Select every line below containing the word "atlo".

Source material START

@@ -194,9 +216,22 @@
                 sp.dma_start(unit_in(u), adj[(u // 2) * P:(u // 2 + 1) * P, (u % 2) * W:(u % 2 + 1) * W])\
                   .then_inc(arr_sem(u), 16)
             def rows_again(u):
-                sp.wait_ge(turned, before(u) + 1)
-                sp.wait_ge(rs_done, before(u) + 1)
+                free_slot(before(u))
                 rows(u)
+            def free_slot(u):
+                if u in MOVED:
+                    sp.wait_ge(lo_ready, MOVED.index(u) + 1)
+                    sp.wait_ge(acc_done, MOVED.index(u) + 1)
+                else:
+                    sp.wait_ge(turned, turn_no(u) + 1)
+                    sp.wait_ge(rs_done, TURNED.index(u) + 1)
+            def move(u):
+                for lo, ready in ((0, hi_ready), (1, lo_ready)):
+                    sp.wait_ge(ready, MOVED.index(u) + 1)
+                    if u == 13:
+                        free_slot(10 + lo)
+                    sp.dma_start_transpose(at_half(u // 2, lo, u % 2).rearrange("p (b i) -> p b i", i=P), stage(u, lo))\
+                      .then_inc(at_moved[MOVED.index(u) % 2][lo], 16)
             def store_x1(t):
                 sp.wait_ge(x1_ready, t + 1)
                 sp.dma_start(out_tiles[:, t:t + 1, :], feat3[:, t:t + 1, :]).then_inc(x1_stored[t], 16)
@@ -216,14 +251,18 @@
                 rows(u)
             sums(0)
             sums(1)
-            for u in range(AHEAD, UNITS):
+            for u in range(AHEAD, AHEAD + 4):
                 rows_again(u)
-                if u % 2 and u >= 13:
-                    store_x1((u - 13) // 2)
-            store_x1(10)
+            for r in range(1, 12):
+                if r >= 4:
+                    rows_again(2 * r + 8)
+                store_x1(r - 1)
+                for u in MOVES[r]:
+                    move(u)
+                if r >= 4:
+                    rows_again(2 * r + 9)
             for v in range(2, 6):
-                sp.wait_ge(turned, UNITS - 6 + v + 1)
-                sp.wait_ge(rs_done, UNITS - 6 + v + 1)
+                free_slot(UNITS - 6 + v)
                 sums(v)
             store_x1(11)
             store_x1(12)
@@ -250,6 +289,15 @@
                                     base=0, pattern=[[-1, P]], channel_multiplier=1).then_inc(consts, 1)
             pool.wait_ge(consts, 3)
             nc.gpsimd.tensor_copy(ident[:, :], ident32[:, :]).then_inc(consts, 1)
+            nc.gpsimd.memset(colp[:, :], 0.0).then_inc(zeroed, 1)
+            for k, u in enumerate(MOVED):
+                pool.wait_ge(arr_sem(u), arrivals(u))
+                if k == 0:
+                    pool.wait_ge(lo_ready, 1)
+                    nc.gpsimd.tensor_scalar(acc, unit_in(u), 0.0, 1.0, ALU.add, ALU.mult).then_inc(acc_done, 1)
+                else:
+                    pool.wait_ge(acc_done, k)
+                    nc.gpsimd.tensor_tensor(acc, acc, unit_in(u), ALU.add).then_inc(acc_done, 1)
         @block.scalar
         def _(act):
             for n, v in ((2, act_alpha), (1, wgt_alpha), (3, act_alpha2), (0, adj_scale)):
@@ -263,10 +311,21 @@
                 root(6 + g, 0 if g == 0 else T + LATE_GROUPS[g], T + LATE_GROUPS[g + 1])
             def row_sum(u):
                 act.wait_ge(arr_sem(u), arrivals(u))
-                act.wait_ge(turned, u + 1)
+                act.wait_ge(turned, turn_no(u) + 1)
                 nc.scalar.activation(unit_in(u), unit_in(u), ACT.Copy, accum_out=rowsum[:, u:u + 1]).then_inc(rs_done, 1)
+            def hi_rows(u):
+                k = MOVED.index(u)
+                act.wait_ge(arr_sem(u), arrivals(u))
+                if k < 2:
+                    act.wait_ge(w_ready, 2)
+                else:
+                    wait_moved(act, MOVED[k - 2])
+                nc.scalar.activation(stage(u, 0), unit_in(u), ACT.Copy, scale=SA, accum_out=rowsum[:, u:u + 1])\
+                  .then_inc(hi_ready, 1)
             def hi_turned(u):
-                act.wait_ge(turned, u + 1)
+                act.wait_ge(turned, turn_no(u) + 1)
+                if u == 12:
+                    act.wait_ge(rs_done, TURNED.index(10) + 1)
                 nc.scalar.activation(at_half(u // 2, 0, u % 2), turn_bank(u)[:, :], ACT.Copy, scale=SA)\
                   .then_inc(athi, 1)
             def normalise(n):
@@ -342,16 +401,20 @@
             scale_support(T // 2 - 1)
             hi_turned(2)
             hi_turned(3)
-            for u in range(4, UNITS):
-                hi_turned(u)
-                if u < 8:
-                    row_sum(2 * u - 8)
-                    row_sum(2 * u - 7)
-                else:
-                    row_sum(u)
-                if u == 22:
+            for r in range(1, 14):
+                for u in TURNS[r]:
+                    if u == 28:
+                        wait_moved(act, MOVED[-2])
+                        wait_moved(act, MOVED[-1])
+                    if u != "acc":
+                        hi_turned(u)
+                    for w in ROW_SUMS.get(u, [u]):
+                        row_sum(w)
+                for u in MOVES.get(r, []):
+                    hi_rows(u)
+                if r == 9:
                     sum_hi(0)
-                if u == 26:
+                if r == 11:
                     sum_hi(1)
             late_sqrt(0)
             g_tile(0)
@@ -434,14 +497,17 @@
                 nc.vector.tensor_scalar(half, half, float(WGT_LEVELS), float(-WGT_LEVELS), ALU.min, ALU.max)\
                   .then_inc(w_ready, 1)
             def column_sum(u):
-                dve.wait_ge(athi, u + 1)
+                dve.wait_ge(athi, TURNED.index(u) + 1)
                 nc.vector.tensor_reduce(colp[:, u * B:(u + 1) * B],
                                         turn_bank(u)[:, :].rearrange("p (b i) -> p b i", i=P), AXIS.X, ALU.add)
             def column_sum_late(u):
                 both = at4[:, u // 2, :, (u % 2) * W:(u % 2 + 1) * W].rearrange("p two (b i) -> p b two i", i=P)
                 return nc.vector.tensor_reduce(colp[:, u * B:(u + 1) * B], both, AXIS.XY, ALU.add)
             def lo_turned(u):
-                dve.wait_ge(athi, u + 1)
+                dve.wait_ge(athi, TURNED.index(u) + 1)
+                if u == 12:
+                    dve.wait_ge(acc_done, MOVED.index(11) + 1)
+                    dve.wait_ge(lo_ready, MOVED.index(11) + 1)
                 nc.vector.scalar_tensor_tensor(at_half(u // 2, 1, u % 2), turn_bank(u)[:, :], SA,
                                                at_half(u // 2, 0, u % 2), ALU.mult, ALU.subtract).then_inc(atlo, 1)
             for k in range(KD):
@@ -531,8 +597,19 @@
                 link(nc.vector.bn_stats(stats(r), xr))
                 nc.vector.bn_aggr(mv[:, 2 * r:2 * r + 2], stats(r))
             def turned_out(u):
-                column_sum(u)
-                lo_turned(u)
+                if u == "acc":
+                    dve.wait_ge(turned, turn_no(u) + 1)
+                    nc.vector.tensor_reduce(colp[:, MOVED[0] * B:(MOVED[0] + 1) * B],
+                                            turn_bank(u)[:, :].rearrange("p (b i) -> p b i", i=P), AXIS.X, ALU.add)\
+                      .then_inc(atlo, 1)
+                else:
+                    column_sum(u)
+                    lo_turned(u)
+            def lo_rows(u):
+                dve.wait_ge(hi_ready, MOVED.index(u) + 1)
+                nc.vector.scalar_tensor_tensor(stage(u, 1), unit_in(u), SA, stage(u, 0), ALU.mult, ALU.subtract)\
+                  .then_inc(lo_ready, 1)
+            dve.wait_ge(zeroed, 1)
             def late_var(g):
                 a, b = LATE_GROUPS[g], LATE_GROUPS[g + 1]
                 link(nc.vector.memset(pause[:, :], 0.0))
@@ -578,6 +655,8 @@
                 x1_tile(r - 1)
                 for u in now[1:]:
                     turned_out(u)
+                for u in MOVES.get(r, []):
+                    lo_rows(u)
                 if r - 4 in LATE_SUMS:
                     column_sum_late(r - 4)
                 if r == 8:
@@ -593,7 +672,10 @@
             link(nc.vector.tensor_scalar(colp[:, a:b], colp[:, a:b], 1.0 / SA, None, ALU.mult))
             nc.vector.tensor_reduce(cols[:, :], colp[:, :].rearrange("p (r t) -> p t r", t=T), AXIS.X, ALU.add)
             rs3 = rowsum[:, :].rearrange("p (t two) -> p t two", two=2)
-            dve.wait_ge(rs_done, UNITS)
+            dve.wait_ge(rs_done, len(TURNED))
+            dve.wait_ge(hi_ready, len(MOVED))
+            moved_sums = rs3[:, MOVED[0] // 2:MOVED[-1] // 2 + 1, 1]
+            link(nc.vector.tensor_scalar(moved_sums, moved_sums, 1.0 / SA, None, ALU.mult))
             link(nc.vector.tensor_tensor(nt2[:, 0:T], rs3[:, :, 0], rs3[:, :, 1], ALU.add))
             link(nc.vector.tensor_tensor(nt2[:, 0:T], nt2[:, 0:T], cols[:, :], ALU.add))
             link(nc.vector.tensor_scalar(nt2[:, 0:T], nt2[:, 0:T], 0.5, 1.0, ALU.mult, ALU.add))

Source material END

Answer to this exercise =>
                                                at_half(u // 2, 0, u % 2), ALU.mult, ALU.subtract).then_inc(atlo, 1)
+                      .then_inc(atlo, 1)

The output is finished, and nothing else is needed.